Key contributions are: (1) a cluster‑level neuro‑symbolic inference architecture that integrates mechanistic knowledge and data‑driven dynamics with explicit uncertainty modeling; (2) ANCHOR, the first LLM‑anchored clustering method that treats abstraction as a semantic control problem, enabling transition‑faithful clustering; (3) a calibrated, timestep‑aligned paradigm that separates population inference from agent realization, improving scalability and robustness.

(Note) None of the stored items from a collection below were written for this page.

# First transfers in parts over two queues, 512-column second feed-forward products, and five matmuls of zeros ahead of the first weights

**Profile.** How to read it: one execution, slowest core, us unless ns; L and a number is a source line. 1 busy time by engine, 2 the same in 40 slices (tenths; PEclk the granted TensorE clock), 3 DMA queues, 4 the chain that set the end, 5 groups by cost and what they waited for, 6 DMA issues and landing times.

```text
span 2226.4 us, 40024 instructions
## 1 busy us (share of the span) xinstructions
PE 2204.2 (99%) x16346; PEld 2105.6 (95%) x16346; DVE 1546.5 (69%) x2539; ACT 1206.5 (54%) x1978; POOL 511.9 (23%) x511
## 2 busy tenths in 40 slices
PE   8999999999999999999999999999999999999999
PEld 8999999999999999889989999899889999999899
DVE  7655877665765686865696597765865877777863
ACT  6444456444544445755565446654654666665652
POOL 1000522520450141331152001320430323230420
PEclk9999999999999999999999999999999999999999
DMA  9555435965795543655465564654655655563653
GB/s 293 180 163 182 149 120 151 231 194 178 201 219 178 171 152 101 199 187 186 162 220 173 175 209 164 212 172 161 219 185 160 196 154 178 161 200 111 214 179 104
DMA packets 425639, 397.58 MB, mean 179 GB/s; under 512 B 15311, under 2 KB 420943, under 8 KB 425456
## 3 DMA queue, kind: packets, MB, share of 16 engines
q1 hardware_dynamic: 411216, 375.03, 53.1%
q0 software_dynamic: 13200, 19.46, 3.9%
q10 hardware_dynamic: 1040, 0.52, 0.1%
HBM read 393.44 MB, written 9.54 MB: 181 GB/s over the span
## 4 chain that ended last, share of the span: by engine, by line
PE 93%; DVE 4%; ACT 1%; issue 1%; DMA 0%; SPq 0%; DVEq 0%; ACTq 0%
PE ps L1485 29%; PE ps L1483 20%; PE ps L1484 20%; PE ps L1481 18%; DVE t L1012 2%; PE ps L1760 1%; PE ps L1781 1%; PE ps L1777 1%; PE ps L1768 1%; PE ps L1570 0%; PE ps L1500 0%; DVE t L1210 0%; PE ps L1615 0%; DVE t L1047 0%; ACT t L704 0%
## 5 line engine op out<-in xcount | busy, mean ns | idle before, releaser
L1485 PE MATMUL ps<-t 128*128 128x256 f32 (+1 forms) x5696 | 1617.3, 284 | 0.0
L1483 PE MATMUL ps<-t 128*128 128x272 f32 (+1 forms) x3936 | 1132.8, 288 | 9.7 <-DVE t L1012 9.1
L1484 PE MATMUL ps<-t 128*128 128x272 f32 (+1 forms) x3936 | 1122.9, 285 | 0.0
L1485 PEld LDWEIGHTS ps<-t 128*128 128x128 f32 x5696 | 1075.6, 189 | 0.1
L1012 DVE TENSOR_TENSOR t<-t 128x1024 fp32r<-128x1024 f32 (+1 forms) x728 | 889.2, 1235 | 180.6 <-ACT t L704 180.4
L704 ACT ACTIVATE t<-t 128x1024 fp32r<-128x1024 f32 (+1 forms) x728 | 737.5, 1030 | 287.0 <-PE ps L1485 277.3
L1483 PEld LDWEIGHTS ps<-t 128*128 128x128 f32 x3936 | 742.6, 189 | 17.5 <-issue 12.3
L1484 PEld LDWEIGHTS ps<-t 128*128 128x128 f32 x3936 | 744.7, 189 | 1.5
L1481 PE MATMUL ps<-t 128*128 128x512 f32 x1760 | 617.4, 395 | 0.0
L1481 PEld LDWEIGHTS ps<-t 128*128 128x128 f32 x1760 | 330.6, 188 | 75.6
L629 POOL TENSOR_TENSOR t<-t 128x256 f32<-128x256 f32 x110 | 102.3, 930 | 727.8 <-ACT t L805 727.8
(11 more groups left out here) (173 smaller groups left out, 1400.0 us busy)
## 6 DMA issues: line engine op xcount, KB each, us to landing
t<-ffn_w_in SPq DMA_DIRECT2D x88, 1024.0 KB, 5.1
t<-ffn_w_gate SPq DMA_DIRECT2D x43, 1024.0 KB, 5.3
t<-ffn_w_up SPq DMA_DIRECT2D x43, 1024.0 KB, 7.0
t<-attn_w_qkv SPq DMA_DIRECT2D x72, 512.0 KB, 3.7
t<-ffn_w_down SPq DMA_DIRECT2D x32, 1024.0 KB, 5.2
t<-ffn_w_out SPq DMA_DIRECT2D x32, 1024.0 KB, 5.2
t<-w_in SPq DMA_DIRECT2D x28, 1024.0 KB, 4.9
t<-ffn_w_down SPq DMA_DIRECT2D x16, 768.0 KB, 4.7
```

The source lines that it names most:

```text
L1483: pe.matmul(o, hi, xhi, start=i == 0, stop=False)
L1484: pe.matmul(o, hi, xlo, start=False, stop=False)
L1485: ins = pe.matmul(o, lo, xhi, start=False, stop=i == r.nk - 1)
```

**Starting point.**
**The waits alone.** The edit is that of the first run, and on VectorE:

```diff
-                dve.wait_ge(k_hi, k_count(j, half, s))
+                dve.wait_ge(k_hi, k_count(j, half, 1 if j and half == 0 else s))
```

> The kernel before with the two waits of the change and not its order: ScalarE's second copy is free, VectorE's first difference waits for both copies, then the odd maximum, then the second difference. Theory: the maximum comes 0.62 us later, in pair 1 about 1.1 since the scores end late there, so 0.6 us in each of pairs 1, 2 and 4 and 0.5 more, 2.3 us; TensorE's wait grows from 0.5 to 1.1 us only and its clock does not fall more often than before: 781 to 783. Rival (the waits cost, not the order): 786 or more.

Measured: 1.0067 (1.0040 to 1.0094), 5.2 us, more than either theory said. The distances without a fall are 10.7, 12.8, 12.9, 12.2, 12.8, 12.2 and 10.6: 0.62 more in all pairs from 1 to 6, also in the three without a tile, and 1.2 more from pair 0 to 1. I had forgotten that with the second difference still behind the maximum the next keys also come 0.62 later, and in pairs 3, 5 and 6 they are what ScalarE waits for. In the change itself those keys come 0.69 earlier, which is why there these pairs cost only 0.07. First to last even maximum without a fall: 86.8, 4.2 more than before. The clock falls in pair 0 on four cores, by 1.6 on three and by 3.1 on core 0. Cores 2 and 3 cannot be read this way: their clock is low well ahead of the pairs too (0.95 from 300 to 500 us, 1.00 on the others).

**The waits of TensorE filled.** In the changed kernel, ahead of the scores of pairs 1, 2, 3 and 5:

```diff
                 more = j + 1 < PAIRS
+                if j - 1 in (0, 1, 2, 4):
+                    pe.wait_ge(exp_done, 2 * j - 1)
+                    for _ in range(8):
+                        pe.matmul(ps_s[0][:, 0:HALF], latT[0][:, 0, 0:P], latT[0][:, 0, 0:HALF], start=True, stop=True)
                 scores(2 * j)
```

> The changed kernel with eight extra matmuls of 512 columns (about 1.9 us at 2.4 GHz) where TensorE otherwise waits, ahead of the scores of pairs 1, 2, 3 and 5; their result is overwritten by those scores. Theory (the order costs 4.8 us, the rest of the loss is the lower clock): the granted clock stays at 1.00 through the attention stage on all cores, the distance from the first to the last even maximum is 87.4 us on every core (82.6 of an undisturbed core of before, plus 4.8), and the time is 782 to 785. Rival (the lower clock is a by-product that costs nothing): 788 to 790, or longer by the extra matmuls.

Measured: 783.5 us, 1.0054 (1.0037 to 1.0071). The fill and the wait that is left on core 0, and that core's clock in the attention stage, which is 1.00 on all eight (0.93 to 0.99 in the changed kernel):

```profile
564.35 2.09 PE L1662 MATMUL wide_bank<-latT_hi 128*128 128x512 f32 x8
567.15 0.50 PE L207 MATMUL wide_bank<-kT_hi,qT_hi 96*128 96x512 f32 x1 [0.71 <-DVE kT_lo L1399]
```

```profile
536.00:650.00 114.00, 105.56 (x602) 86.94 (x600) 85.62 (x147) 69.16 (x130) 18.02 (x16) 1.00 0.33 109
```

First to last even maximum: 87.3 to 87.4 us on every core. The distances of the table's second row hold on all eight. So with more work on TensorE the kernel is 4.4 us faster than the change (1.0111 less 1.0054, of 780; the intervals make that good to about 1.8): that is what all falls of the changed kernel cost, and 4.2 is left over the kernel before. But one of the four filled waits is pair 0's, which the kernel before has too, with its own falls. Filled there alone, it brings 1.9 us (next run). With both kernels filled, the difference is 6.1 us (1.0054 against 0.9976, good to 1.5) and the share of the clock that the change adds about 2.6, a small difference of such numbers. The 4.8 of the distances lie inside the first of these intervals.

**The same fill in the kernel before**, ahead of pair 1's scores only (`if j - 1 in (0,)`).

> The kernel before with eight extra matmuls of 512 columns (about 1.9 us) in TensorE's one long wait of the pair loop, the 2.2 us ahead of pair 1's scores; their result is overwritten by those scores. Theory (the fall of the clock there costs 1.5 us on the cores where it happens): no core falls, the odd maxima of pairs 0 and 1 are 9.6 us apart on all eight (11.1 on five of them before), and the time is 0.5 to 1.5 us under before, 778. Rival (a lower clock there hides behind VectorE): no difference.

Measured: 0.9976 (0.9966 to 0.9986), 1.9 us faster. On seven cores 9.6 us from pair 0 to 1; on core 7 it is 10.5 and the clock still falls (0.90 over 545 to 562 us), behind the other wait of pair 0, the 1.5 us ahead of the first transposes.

Limitations include the need to pre‑specify the number of clusters, sensitivity of anchor selection and LLM prompt design, and potential dominance of the neural pathway in highly non‑linear interaction regimes. Future work is suggested on automatic cluster‑number determination, prompt optimization, and incorporation of reinforcement‑learning‑based policy updates to enhance adaptability in dynamic environments.